Things, said the horse trader solicitously. Tilings aren't what they used to be up there, Matthew. There's more fuss now—more confusion when it comes to getting a thing like this done and over with.

Hood grunted and stared bitterly into the mists beyond the glass.

It used to get done quietly, the horse trader went on. And the kin never come to Adena to sit in public and shame themselves on the night when it was to be done. Not once in all those years, eh, Matthew? Leastways not that I mind of. No. They would wait—like decent Christians— and most of the kin was that—wait till the morning to come and claim the remains.

Jibbons scowled, took his stogie from his teeth, glared at the cold ash and fumbled in his vest for a kitchen match. While in his mind he fingered for a tinder of words, moving words, since nothing he had yet said to Matthew Hood had evoked more than one terse answer and that solitary grunt, and a slow caressing of those now useless hands, one against the other. Jibbons considered what words might unloose the floodgates of happy memories in that disenchanted heart. As things stood now he was uncomfortably suspicious that Hood wanted to hear about that night's killing as little as did the woman.

Progress, I reckon, he remarked with a scintillating intuition.

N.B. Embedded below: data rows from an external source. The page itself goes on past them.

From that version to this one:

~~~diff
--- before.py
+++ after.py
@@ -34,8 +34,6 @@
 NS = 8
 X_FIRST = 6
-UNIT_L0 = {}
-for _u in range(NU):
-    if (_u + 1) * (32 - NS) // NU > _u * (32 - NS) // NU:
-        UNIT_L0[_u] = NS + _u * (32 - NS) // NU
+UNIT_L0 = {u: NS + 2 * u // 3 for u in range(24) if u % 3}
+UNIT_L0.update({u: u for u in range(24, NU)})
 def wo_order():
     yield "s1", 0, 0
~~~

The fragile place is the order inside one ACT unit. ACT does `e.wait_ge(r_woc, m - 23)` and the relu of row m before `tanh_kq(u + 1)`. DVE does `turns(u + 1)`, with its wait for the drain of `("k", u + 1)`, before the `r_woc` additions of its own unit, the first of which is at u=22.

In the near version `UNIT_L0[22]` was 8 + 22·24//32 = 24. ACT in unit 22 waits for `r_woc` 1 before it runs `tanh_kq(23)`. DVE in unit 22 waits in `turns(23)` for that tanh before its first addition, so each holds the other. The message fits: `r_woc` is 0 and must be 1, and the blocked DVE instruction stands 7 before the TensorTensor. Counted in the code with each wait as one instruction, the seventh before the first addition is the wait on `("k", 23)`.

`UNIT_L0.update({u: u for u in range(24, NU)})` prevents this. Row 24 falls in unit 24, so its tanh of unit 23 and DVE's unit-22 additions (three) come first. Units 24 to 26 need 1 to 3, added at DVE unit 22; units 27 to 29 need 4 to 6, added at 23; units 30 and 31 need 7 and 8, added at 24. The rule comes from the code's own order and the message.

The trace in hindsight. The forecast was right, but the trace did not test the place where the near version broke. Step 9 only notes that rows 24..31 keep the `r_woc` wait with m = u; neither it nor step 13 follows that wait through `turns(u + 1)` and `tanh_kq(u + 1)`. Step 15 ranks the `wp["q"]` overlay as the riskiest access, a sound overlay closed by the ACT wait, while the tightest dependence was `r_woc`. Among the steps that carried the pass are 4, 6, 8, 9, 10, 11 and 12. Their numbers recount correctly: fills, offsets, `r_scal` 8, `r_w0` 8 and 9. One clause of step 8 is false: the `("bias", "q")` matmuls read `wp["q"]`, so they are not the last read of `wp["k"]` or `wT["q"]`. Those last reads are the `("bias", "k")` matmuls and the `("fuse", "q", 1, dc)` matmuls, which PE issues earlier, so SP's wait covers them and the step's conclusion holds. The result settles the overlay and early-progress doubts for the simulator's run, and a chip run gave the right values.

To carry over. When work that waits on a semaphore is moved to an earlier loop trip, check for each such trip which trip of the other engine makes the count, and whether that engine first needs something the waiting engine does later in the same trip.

Progress just says we have to change our way of doing things.

Hood's beautiful hands slowly clenched into fists, slowly unclenched again and lay lovely on his greasy cotton knees.

And they say, Jibbons went on swiftly, that it don't hurt as much. It's quicker. That's what Uncle Doc Snedeker claims and Godalmighty knows how many men he's watched go down.

Any hearsay, said Matthew Hood suddenly, that some damned fool assumes he heard said from somebody that a worse damned fool would know couldn't be heard to say anything—and I mean, namely, someone who is dead—is just the sort of damned fool nonsense that I would count on hearing from that old fool O. T. Snedeker M.D. I dropped the trap on forty-two men up yonder at the Pen

in my twenty years of service and I never heard one of them yet to tell me whether it hurt him none or not. Judging by the faces of them when we got the bag off it went easier with some than it done with others. Some folks' necks is just more naturally obliging than others is my opinion. Some folks goes into the chamber with entirely the wrong frame of mind—I mean they're all tensed up and braced and rebellious—and it's my judgment that they're the ones that don't get the clean, quick snap that get it over with quick. A man gets out of hanging just what he puts into it, as I told a nigger from Boone County one night and, by God, he smiled at me and when he went through the floor he was humming a gospel hymn just as relaxed as could be. Whenever I done my job I done it in a journeyman way—clean and artistic—but I could just do so much to make it easy—the rest was up to them. It takes two to square-dance, Trader, and that's a God known fact.